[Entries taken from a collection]
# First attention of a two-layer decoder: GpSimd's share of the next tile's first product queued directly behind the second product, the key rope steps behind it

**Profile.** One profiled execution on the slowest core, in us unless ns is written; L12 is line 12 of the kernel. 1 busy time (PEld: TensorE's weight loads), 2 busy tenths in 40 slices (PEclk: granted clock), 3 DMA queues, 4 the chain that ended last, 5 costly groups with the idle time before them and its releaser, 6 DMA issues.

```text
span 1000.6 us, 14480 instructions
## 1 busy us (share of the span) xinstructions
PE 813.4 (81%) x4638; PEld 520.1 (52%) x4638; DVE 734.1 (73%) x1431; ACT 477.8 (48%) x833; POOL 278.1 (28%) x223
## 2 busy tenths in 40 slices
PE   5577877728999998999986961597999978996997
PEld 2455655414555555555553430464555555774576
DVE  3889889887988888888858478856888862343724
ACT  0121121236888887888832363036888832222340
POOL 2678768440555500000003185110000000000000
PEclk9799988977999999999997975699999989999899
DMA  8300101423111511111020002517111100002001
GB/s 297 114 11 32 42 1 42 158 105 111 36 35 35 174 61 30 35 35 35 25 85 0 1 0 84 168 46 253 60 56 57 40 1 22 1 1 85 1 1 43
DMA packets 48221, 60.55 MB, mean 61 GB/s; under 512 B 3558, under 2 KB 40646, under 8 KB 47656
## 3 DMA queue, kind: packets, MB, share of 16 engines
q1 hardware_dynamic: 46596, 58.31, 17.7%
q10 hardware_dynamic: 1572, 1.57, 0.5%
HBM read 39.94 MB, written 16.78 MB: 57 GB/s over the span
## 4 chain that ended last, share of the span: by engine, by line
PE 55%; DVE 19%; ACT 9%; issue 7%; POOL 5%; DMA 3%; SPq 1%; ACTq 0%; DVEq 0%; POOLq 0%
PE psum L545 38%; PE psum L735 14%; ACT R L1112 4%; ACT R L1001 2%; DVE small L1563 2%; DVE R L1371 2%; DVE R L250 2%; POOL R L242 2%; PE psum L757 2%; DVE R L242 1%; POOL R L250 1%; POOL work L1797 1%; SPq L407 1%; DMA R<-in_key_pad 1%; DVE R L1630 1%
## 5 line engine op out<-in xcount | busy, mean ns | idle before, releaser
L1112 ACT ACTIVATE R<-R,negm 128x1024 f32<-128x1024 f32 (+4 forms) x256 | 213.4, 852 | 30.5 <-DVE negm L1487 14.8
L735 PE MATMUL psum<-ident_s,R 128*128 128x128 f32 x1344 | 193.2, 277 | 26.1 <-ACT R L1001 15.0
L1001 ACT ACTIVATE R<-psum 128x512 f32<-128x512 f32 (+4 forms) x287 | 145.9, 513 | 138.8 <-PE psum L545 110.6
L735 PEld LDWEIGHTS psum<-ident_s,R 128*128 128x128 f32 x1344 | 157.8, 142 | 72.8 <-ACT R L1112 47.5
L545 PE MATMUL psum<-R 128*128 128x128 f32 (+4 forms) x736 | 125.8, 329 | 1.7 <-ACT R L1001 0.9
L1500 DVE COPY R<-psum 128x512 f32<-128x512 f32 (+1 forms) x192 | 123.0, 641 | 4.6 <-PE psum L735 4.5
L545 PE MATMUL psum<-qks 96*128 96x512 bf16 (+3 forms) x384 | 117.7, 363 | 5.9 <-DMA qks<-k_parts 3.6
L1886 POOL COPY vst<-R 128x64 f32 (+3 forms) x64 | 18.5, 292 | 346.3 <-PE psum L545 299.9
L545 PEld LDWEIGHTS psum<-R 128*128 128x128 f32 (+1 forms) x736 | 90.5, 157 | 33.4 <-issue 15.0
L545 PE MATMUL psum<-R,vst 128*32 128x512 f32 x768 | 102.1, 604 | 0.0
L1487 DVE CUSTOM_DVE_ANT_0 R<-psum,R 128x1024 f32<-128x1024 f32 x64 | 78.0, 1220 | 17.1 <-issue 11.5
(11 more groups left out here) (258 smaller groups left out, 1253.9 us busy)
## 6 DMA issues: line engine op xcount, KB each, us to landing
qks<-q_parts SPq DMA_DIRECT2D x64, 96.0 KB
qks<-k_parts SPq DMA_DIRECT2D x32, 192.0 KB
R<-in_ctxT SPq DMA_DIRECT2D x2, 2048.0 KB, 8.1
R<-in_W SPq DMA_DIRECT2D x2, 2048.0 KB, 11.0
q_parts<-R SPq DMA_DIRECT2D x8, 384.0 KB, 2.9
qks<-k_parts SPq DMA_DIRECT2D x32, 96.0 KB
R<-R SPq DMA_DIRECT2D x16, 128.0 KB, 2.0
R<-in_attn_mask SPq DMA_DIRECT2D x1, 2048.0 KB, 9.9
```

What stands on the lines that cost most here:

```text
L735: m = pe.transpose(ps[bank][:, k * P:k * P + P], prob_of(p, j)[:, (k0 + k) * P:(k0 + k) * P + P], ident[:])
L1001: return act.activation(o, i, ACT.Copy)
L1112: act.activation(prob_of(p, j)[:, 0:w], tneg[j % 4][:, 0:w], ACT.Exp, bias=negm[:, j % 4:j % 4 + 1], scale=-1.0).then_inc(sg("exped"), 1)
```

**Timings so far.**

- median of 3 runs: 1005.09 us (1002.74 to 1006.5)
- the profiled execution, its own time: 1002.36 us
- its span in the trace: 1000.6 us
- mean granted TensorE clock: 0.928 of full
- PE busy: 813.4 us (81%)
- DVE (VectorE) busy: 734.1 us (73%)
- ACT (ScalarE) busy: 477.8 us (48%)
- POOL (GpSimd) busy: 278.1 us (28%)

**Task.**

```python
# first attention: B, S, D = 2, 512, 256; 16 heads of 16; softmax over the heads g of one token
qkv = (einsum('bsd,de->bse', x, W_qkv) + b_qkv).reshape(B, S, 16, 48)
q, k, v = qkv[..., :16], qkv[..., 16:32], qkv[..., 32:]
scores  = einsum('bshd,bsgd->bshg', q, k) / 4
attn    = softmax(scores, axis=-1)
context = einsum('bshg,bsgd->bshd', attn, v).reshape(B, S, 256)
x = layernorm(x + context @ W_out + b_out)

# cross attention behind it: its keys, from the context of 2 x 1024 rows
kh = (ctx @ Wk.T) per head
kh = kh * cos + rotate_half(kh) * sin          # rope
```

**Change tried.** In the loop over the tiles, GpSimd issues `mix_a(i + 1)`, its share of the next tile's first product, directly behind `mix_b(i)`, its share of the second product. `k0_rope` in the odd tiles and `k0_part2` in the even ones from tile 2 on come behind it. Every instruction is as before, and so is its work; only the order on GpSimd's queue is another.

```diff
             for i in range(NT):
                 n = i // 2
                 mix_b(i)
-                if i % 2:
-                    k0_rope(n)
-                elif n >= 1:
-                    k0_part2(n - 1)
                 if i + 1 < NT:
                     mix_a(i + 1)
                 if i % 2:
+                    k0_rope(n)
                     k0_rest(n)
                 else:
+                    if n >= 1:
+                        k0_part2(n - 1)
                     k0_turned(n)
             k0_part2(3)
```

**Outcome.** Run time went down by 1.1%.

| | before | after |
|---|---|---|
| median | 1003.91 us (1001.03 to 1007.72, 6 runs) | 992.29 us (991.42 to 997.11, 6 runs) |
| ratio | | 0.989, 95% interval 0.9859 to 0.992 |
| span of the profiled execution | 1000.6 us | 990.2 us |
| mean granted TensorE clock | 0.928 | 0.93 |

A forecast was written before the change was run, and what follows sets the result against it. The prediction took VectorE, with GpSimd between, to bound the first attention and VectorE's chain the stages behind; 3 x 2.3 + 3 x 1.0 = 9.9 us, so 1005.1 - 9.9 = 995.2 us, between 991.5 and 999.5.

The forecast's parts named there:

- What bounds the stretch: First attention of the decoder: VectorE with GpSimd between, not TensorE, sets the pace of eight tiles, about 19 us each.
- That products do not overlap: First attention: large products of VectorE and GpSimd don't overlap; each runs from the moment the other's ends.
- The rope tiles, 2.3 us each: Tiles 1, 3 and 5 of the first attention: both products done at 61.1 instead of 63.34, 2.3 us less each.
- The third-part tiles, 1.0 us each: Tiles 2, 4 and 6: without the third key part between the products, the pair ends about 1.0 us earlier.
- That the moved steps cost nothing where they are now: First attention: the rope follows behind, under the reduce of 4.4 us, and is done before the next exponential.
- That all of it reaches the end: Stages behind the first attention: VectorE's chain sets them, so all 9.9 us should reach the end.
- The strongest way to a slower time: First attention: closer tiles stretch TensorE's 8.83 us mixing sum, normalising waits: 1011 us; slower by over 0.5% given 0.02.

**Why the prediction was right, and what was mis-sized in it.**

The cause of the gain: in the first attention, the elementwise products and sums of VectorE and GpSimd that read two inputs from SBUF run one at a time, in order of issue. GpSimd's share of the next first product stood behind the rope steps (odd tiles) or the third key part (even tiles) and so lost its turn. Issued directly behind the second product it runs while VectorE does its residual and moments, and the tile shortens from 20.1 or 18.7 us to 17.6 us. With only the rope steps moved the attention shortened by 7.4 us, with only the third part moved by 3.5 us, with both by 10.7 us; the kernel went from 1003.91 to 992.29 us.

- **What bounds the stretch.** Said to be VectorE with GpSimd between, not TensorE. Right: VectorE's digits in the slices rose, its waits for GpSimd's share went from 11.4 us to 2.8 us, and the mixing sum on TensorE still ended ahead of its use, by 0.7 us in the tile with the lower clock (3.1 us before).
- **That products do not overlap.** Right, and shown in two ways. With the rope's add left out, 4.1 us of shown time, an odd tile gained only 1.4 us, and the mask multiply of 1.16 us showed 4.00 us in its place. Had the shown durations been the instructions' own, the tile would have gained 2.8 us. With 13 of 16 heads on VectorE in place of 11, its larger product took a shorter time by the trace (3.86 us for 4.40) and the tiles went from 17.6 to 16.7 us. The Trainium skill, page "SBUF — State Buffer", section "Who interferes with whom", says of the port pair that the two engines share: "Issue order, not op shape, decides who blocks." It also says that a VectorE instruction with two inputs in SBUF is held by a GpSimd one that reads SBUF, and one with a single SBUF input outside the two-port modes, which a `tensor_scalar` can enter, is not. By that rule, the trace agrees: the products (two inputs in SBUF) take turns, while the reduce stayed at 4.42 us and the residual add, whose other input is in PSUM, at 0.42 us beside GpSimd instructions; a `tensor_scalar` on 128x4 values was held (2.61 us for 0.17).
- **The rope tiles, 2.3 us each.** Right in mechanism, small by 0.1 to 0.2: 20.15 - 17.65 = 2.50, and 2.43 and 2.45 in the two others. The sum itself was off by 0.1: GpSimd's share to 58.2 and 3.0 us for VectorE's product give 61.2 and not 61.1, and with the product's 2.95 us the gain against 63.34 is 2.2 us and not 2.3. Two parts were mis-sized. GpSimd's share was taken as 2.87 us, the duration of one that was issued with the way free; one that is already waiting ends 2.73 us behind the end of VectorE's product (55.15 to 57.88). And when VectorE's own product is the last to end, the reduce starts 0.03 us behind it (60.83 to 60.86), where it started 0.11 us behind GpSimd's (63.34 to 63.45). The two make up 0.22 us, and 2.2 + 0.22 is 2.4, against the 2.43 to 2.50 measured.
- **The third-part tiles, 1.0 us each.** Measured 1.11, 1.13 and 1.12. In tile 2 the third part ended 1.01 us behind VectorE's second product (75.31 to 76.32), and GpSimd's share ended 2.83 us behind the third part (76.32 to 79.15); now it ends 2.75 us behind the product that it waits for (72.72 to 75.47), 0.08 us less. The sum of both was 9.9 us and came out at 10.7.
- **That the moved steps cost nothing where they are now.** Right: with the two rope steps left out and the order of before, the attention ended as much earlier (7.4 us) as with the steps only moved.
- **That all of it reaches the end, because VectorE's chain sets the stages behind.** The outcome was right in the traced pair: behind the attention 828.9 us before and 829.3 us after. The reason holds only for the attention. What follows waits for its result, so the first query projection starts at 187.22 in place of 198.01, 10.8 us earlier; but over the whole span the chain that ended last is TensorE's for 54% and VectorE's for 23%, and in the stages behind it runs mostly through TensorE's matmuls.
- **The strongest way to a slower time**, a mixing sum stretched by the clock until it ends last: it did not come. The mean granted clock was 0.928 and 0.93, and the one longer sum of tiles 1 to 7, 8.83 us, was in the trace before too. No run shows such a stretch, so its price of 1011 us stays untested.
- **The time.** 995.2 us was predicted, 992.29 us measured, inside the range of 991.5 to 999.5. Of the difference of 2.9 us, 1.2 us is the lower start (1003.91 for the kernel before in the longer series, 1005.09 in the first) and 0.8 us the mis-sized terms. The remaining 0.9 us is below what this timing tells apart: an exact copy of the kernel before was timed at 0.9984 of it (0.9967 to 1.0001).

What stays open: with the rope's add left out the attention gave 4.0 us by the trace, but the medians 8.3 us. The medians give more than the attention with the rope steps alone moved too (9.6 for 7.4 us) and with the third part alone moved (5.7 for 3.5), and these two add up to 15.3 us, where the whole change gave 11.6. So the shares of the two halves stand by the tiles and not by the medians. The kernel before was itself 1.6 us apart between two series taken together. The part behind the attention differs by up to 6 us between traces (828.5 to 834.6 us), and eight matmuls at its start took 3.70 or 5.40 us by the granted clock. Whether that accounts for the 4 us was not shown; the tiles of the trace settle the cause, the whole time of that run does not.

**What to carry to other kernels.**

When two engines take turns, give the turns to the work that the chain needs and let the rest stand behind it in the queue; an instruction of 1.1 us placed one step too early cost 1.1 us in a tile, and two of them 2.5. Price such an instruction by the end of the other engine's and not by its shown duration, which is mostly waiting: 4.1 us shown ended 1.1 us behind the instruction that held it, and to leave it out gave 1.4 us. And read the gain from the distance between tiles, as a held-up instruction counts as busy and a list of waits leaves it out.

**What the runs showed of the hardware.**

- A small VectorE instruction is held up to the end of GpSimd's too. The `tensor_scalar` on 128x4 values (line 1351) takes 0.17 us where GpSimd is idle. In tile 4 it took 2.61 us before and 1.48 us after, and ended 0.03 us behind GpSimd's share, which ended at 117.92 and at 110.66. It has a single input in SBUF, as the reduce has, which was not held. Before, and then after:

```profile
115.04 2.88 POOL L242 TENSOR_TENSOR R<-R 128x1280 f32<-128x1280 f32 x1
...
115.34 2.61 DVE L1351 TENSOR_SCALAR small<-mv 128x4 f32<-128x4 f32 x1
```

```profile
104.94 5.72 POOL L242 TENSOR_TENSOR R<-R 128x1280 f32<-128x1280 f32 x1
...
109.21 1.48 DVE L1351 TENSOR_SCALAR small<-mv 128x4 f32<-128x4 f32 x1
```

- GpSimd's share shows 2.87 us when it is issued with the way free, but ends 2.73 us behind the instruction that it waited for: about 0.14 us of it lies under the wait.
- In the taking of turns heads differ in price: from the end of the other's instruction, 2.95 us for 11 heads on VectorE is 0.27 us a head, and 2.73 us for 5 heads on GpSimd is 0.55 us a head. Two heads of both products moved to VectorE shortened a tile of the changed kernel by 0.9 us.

Task to carry out
Across all the entries, count the lines that contain the word "range" and give the number by itself.

Output below
2